*EXCERPTED DATA*:
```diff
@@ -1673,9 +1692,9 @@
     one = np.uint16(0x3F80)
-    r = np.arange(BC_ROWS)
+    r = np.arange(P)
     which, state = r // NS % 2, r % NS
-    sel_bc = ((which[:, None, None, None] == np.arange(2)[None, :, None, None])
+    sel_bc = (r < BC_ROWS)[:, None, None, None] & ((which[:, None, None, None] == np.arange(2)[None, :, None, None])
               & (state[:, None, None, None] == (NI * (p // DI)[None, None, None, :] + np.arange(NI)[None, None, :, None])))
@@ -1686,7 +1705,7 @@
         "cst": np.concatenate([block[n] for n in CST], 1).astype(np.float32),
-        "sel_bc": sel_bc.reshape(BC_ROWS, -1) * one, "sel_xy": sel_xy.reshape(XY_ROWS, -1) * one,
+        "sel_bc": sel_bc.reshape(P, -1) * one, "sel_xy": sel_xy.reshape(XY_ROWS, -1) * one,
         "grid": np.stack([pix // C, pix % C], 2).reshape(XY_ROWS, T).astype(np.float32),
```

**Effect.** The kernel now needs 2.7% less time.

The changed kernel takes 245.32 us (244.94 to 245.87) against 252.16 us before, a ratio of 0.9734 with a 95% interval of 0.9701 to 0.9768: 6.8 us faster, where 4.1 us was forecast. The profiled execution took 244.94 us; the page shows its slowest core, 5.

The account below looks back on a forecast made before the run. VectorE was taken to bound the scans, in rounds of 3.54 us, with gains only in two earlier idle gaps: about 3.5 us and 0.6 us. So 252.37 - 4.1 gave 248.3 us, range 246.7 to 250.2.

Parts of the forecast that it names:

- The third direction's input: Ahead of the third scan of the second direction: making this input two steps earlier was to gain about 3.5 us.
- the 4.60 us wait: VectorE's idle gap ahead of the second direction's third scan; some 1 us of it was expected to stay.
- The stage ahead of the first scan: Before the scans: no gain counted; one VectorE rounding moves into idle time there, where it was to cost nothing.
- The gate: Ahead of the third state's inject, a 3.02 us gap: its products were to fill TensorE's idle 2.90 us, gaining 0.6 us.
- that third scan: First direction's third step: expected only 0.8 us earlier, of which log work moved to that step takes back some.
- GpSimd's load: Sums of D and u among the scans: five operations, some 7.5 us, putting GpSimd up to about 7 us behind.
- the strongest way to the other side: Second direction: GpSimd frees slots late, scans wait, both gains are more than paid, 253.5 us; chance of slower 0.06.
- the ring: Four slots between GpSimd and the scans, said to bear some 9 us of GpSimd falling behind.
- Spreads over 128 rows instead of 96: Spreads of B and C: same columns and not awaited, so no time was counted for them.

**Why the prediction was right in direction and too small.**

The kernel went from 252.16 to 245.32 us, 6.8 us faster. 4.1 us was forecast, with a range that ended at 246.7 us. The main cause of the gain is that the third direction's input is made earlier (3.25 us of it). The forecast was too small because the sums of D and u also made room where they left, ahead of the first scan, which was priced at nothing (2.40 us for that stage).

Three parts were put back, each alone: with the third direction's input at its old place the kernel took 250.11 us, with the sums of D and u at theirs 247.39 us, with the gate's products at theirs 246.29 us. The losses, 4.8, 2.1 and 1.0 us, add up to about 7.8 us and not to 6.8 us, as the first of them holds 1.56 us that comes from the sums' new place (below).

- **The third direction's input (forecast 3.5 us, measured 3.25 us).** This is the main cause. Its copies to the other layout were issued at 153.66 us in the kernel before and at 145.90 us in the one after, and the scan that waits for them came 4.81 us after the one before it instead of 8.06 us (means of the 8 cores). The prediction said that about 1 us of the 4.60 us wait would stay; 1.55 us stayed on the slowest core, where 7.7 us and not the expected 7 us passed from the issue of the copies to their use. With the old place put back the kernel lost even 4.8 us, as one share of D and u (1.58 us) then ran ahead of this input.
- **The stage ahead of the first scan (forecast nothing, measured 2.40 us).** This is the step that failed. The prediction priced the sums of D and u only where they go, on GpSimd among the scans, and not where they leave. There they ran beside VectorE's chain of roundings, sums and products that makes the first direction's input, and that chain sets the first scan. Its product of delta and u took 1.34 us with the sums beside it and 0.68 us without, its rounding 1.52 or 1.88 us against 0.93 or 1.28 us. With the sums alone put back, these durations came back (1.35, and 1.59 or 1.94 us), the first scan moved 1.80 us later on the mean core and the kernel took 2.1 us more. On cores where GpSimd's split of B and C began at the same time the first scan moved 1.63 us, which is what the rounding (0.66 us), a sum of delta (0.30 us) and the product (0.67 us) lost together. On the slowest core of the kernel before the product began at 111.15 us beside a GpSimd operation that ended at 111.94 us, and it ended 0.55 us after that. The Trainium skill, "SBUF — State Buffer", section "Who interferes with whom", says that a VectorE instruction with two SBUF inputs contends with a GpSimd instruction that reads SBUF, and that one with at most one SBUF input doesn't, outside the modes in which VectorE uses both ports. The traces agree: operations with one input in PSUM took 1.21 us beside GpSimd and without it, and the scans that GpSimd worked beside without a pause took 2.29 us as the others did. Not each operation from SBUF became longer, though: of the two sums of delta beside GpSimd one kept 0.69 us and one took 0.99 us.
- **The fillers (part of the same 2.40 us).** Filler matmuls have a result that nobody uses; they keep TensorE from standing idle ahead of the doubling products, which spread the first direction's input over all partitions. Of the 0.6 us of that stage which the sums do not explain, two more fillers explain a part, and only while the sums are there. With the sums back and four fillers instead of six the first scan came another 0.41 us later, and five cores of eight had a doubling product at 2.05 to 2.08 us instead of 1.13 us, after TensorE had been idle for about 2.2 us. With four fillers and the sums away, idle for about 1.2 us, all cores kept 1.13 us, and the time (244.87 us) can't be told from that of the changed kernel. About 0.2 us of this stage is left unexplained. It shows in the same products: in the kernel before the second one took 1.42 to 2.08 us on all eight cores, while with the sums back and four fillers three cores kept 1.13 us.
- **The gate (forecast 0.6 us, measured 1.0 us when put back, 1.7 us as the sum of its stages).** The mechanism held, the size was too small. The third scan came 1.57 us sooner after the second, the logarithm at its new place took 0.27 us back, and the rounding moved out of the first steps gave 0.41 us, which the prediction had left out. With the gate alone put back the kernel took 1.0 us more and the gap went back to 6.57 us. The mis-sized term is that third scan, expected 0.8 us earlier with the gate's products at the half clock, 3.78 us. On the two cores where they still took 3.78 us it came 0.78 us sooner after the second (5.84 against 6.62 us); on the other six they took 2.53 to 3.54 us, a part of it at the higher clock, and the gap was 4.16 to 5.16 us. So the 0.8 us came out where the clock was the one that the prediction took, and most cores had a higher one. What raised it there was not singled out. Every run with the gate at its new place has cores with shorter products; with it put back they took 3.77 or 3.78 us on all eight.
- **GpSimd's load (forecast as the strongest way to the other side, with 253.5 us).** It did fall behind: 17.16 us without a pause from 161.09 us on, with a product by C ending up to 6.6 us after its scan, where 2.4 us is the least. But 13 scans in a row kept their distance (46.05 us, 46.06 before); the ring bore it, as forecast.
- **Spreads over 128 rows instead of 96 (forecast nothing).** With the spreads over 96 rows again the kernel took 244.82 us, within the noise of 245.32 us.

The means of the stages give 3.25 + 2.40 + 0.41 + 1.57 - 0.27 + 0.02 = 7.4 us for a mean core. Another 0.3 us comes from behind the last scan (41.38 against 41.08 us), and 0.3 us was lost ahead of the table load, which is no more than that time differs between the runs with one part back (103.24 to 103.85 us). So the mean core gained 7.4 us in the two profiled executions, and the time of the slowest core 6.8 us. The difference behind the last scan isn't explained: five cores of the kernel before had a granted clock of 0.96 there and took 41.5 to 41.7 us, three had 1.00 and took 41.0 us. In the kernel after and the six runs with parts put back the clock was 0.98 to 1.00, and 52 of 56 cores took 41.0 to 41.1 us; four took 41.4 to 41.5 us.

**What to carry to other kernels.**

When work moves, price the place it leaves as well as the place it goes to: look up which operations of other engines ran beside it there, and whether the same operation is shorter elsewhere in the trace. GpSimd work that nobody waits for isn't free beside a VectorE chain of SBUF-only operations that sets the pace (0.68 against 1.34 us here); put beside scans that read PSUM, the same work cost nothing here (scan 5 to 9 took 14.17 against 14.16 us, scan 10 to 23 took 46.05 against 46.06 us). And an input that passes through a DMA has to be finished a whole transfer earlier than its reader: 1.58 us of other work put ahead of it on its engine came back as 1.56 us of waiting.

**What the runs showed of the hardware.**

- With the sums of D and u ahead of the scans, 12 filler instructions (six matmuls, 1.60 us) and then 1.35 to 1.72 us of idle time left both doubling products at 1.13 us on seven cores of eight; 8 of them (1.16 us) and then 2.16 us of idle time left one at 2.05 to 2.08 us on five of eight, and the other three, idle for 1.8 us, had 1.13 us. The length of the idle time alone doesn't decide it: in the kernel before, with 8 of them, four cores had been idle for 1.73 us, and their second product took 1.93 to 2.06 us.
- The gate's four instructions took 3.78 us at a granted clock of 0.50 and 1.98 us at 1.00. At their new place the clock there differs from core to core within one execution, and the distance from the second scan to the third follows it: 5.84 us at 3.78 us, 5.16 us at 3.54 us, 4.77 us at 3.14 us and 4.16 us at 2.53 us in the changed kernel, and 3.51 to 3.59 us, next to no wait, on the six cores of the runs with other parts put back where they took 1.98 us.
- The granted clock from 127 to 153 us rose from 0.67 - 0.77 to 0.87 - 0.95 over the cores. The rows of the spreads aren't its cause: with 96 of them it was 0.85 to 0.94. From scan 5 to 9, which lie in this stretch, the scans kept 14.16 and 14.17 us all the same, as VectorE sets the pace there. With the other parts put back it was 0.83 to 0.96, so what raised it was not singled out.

*TASK DESCRIPTION*: Provide only the count of lines in the records above that hold the word "slots".

*TASK OUTPUT*: 2